Technology
|
AI Simulation & Agent Training
|
YC W26
|
Valuation:
Undisclosed

Last Updated:
March 24, 2026

Builds automated simulated worlds for training and evaluating AI agents on complex, long-horizon, multi-tool digital workflows like software engineering, enterprise operations, and knowledge work.
Polymath has publicly released Horizon-SWE, a benchmark simulating an end-to-end software company where agents must plan, code, test, deploy, and monitor software. They've announced automated, human-in-the-loop environment generation and integration with real-world digital tools (Slack, GitHub, Linear, email, browsers). Their public roadmap centers on expanding benchmark coverage across enterprise digital workflows and scaling cloud-native simulation infrastructure.
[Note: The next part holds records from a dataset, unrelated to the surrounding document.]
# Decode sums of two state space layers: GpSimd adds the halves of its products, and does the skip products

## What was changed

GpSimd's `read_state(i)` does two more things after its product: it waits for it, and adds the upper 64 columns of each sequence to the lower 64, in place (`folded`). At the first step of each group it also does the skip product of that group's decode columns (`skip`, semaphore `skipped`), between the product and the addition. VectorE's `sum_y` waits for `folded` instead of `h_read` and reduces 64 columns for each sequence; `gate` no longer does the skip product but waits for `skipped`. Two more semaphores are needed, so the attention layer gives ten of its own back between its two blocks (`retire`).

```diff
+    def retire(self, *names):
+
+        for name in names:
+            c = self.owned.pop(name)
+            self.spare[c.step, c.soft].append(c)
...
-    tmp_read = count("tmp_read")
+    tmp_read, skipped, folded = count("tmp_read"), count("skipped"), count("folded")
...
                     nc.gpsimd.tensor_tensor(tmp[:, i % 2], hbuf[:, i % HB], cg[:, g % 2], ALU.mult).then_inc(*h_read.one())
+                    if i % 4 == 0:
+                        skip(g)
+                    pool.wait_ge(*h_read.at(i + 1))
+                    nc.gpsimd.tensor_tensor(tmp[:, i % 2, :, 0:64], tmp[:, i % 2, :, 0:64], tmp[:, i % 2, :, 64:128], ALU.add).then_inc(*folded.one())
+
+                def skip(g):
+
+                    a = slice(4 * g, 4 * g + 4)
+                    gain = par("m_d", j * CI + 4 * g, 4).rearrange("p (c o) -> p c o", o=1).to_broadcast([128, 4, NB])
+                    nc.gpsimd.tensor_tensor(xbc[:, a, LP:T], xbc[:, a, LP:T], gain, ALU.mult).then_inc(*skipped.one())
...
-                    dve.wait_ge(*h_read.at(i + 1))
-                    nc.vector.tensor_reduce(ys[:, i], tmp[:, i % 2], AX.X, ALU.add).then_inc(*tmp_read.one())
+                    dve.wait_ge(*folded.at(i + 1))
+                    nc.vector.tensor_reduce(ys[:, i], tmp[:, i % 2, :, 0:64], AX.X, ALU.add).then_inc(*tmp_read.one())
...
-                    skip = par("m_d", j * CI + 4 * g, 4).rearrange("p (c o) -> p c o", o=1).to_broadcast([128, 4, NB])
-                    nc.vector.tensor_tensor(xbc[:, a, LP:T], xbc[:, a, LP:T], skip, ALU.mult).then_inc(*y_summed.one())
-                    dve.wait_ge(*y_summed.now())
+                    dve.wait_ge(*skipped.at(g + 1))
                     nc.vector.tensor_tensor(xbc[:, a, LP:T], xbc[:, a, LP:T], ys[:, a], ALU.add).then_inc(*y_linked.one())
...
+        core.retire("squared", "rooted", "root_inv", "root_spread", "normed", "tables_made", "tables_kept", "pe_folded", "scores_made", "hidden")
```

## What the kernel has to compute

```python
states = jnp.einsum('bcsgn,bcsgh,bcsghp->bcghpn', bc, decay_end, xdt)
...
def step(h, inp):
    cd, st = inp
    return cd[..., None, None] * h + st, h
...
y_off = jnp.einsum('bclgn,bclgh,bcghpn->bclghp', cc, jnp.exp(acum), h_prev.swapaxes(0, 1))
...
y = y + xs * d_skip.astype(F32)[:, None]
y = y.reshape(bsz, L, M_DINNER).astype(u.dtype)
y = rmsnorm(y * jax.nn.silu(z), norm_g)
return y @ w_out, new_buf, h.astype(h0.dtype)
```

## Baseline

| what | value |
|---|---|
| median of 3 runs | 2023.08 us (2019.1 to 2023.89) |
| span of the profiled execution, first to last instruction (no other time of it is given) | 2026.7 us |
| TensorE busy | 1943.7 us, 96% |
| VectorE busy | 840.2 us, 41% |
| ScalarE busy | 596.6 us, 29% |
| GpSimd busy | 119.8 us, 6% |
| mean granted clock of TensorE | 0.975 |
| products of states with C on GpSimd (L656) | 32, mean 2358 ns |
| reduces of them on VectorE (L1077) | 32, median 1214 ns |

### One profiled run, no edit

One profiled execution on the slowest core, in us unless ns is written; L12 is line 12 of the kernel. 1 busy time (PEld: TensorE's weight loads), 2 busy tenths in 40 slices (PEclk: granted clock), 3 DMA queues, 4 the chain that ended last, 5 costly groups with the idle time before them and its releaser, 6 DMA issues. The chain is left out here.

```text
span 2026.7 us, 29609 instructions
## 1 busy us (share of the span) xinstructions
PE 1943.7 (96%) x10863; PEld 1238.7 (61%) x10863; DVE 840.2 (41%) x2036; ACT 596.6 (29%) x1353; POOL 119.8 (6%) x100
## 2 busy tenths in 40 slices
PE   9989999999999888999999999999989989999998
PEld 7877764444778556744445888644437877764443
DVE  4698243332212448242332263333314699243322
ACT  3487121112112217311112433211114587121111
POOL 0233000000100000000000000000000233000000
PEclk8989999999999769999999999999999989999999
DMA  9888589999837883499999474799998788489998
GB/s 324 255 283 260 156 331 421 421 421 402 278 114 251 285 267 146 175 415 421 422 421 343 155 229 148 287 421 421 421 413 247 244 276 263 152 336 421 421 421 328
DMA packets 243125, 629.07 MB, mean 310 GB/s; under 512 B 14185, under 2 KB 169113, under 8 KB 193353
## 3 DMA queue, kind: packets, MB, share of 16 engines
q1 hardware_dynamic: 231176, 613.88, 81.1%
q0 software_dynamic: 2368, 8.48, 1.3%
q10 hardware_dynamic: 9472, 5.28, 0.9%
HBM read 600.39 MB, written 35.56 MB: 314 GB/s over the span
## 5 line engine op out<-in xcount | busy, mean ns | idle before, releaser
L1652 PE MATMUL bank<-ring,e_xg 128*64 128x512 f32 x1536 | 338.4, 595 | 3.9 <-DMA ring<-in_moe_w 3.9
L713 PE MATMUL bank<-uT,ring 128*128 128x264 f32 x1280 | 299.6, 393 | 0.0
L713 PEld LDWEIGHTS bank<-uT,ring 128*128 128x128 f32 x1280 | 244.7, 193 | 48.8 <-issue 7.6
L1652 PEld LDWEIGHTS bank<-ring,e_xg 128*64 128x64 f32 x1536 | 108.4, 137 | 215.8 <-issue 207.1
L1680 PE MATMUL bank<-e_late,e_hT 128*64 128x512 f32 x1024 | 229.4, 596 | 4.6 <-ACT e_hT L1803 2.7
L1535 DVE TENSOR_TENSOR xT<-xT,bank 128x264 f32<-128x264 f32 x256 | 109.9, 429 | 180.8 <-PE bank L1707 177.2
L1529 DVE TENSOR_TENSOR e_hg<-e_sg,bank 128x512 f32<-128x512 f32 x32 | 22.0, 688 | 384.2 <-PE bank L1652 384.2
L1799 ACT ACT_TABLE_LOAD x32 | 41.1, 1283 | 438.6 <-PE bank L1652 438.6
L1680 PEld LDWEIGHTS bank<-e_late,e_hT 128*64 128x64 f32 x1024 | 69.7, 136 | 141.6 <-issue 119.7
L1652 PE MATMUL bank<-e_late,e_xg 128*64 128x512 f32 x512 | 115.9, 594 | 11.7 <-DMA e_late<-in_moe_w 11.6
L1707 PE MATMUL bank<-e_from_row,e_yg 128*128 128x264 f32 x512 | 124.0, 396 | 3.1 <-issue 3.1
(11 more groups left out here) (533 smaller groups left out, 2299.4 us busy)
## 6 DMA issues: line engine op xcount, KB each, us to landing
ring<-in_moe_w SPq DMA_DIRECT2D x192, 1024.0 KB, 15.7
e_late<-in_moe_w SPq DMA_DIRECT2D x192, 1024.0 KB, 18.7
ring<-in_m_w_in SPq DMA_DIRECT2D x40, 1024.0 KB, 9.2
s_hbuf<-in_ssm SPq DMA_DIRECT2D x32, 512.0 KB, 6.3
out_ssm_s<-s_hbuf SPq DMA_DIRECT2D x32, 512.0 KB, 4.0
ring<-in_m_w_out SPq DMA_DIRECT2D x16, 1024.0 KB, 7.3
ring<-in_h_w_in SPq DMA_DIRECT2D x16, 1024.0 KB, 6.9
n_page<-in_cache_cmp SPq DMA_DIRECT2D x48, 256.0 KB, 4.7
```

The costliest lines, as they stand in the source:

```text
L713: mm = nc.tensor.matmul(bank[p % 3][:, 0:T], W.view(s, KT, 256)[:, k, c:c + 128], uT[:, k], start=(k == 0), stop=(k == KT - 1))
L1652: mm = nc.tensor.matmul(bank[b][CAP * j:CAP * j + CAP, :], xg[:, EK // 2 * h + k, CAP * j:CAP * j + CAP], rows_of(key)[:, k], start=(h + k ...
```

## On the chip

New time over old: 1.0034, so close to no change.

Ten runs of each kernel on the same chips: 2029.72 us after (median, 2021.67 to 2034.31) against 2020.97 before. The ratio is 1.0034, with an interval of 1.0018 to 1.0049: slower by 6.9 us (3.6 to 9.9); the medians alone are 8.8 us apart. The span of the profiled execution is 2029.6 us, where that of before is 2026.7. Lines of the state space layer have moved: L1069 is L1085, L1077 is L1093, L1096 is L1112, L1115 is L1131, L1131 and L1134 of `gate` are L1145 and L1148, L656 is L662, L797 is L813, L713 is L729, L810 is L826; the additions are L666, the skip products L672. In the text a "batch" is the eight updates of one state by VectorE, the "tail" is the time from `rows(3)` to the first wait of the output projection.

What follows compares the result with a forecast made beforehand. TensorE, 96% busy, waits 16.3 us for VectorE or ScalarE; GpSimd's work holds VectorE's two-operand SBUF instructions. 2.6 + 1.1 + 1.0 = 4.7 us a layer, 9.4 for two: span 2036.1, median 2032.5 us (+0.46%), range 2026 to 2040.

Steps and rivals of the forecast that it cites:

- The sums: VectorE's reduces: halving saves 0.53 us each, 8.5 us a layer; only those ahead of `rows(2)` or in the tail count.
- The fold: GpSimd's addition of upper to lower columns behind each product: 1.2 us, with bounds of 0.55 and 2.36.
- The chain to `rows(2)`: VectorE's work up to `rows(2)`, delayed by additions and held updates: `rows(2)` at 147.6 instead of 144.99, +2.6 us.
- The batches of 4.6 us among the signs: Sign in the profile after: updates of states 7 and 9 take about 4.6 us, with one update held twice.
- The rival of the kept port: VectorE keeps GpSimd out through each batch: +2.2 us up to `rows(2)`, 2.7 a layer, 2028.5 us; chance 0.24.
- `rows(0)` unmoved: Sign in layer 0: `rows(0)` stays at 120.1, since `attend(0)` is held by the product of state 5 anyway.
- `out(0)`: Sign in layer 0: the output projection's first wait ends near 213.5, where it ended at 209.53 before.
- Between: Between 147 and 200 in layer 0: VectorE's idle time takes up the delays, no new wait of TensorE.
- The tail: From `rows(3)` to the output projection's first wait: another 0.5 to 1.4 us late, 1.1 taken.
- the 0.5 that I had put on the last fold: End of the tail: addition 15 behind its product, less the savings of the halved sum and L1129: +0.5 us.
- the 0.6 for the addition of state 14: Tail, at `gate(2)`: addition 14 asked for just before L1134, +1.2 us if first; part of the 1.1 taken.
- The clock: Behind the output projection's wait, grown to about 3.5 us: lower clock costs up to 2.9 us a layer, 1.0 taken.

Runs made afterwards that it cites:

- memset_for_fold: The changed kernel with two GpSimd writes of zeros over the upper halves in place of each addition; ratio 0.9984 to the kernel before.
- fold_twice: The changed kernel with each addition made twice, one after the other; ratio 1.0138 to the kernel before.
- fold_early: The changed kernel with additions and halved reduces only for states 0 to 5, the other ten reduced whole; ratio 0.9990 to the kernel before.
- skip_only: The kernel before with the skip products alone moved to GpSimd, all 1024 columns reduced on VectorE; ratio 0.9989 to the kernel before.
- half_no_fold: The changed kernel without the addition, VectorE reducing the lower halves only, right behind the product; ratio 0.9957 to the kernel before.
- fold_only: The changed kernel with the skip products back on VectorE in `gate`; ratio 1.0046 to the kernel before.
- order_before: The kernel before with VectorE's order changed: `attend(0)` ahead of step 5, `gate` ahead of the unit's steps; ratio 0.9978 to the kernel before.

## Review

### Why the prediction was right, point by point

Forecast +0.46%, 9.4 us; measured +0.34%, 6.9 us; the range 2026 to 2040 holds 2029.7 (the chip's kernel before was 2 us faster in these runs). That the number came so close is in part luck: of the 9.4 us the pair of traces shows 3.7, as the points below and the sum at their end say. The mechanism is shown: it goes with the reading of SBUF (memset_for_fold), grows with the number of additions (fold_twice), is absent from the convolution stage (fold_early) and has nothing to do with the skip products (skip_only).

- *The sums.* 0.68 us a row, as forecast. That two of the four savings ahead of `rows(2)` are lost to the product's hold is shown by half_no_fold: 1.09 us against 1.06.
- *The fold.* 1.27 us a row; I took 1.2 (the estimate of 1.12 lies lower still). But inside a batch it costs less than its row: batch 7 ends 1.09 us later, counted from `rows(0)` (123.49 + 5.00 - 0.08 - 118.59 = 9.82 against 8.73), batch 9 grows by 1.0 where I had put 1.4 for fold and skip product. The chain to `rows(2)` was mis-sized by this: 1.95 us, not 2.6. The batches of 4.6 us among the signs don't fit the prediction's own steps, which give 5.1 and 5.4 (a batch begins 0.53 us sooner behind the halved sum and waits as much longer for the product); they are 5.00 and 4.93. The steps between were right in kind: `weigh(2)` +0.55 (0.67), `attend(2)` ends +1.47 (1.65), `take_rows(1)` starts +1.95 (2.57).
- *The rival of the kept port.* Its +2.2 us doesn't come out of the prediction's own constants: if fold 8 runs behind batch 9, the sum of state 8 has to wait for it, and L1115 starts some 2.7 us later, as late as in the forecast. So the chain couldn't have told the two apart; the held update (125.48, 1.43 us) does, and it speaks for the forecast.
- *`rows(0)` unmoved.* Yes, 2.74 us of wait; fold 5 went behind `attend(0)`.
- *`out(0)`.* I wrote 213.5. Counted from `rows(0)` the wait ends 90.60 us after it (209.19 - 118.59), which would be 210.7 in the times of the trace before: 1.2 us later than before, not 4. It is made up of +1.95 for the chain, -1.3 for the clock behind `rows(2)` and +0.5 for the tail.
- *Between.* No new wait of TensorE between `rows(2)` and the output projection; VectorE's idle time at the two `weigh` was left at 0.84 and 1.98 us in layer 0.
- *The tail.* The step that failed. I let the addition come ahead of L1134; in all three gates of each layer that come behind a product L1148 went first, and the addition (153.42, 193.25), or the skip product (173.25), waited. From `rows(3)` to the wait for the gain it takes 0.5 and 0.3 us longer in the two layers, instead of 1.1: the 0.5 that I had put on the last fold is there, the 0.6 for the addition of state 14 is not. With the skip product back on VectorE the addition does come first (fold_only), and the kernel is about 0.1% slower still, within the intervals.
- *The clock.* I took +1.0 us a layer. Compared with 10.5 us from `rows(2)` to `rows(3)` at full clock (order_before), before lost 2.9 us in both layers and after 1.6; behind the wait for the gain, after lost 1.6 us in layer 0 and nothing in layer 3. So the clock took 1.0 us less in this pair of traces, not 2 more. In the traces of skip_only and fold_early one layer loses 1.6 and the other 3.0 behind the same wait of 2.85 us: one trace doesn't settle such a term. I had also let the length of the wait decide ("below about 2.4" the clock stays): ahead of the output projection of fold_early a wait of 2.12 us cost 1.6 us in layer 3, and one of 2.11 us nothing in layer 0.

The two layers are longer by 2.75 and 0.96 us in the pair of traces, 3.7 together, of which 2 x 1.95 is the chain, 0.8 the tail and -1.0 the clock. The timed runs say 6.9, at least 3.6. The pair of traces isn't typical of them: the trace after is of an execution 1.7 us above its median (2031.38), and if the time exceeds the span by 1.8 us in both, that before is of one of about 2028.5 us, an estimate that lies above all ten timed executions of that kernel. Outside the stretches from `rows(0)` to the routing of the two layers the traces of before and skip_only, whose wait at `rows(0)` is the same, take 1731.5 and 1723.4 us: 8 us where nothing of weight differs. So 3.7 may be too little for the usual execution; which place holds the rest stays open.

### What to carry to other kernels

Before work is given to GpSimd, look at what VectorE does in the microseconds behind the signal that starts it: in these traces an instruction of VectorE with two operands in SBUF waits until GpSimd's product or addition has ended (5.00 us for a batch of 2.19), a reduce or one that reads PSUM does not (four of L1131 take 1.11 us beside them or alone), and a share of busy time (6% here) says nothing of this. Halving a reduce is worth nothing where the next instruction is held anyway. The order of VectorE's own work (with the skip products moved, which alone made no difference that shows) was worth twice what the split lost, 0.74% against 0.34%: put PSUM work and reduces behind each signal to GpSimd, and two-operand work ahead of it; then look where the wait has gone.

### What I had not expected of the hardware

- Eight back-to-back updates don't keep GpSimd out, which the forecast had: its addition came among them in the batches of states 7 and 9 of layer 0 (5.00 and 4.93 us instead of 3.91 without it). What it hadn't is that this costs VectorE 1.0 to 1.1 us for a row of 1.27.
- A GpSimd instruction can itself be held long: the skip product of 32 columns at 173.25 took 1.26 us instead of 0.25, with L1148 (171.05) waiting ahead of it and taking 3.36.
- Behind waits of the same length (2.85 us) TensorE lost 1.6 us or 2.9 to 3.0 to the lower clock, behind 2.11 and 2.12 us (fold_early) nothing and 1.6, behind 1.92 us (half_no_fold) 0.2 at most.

Job postings for Build & DevOps Engineers, Networking Engineers, Data Pipeline Engineers, and Mechanical Designers suggest investment in robotics-adjacent simulation and distributed cloud infrastructure beyond their current digital-workflow focus. GitHub activity and hiring for Founding Research Engineers point toward differentiable simulation and sim-to-real transfer research. Sales hiring (Account Executives) signals imminent enterprise go-to-market motion.
Automated procedural world generation that creates diverse, realistic digital environments for training AI agents without manual scenario authoring.
Instead of humans hand-building every test scenario for AI agents, Polymath's system automatically generates thousands of realistic digital workplaces—complete with tools, data, and tasks—so agents can learn faster and cheaper.
It's like having an AI dungeon master who instantly conjures up thousands of unique office buildings—each with different teams, tools, and problems—so your AI intern can practice working at all of them before its first real day on the job.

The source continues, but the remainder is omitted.